[INSTRUCTIONS TO FOLLOW]
For the data below, say how many lines contain "them". Only the number should be given.

[DATASET RECORDS]
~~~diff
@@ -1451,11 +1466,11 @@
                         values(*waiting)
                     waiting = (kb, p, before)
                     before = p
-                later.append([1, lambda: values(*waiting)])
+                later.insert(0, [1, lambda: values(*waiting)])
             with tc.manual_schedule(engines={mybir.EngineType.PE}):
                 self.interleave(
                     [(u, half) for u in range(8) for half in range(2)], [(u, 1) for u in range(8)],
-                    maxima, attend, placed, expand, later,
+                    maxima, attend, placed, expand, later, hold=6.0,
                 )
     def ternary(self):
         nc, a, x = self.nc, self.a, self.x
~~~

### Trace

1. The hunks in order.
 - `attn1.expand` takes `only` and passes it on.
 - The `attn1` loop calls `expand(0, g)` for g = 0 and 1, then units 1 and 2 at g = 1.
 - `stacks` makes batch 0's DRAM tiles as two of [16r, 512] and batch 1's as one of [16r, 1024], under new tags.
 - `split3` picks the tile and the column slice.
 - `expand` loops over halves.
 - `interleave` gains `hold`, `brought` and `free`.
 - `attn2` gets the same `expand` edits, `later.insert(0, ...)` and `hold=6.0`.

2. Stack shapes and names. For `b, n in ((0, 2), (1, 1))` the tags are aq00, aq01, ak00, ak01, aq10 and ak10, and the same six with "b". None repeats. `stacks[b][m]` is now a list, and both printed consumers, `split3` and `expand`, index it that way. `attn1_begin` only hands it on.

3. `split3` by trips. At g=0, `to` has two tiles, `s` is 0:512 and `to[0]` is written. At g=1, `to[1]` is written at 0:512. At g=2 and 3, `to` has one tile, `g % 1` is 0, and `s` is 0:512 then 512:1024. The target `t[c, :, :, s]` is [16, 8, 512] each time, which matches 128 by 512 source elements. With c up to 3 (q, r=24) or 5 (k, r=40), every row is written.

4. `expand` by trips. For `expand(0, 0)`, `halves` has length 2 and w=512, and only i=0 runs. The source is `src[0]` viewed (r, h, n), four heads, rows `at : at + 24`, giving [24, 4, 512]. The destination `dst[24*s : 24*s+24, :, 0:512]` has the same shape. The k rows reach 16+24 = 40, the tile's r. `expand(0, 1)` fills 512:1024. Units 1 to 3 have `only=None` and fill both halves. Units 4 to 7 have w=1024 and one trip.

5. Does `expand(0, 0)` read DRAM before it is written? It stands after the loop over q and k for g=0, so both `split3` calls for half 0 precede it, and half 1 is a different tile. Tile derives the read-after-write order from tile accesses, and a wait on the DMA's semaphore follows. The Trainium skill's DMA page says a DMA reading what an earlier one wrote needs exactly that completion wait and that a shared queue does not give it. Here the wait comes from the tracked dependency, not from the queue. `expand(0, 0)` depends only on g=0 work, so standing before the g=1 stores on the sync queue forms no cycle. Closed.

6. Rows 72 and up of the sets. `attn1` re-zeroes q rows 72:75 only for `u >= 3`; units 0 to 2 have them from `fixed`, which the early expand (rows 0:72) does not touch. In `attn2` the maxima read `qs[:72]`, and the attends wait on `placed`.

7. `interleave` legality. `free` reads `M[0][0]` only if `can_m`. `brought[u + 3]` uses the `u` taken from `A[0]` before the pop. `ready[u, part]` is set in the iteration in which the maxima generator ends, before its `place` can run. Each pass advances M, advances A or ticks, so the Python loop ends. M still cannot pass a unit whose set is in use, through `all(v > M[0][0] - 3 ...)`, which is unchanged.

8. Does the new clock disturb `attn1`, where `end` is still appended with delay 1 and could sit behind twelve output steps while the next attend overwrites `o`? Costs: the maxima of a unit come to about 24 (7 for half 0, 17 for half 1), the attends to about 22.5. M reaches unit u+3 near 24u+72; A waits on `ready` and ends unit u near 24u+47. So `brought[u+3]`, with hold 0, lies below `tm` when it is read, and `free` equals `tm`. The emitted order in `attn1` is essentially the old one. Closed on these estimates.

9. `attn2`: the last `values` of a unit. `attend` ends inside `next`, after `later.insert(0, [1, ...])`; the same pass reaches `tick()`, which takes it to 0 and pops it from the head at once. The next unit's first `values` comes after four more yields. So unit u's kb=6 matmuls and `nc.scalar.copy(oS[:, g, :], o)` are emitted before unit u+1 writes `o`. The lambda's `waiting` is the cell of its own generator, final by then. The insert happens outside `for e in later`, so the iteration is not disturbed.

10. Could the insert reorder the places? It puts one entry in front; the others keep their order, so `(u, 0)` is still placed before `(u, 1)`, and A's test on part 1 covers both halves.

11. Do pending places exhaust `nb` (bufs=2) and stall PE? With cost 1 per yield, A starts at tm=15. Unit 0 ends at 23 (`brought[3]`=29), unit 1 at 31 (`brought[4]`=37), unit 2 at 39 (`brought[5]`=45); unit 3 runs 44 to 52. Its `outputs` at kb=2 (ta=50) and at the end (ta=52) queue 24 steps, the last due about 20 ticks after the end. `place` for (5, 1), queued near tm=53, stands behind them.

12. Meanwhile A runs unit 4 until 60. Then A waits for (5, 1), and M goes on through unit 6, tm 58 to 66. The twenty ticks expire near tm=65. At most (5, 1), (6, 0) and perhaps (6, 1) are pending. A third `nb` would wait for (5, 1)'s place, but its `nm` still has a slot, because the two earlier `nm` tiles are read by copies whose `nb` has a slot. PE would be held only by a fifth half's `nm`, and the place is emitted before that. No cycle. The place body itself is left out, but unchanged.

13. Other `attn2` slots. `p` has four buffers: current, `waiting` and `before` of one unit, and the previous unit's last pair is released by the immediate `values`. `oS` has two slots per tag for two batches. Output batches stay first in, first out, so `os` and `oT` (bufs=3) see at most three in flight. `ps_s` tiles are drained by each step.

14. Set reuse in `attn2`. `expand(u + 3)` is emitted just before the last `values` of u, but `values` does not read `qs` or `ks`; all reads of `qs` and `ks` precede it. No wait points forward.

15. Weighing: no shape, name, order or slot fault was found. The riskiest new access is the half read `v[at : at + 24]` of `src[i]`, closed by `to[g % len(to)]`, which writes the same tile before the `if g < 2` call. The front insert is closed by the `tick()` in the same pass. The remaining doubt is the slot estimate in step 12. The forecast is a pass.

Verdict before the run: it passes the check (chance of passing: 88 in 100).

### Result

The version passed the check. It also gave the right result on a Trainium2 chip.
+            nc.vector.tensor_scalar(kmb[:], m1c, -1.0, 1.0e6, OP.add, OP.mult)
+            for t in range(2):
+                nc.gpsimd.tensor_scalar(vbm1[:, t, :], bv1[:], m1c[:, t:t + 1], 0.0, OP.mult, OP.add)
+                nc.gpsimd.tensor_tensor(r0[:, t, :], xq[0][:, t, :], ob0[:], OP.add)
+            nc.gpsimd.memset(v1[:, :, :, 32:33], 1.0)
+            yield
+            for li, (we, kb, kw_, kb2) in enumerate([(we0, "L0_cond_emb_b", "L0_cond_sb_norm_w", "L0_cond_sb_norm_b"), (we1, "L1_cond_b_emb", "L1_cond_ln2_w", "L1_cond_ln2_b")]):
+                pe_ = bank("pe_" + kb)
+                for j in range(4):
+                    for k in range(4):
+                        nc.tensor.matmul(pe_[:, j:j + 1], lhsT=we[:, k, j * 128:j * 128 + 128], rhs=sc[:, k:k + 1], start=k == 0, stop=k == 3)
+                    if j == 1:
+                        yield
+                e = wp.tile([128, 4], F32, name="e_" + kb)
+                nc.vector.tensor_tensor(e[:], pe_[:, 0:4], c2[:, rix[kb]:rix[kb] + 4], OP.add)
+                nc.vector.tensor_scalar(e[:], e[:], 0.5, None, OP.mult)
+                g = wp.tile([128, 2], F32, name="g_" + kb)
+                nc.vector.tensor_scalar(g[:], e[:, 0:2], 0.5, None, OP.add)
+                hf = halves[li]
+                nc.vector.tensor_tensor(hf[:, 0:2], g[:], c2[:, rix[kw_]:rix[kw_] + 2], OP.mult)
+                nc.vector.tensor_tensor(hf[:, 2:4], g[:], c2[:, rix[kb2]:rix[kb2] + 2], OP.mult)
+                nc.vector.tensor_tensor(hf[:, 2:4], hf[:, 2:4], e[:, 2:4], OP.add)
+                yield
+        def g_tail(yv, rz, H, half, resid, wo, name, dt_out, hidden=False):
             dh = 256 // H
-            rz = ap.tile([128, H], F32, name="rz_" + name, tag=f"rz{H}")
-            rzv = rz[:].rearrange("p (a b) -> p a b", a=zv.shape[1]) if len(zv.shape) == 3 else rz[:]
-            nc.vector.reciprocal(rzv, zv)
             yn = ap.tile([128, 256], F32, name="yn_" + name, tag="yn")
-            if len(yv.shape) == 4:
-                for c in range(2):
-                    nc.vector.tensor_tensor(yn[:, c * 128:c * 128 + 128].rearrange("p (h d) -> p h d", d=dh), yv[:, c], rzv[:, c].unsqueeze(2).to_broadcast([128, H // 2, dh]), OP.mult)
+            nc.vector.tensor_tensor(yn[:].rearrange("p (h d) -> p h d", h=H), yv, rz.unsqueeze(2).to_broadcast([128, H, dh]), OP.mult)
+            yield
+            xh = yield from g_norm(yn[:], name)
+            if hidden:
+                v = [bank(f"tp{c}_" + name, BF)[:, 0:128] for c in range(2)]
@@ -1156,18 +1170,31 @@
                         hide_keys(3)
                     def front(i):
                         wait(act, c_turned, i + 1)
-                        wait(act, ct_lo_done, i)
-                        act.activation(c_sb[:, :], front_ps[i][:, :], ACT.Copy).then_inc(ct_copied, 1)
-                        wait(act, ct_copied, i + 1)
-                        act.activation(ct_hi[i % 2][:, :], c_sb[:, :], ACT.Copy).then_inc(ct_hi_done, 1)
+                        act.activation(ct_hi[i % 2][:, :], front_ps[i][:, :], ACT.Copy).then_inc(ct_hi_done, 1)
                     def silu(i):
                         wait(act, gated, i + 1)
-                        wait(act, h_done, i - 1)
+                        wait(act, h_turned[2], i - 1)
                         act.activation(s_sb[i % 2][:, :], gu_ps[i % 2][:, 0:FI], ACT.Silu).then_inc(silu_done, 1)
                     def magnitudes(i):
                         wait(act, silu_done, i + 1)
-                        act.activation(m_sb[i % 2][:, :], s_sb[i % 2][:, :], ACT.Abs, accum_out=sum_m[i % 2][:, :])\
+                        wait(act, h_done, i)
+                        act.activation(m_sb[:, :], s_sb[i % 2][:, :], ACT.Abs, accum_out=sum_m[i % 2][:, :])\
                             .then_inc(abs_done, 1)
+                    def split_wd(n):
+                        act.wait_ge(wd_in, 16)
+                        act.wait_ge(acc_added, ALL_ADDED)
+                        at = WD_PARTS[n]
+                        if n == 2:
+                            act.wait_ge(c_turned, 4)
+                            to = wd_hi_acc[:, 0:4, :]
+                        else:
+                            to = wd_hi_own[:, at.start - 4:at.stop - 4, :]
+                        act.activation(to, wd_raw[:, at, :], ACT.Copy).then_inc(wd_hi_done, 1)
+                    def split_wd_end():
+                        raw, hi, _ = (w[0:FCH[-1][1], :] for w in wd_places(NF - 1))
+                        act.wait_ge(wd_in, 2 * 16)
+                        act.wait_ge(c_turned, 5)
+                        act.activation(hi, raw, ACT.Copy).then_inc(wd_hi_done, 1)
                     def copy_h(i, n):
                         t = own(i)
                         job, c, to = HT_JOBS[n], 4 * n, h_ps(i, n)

[RESULT]
2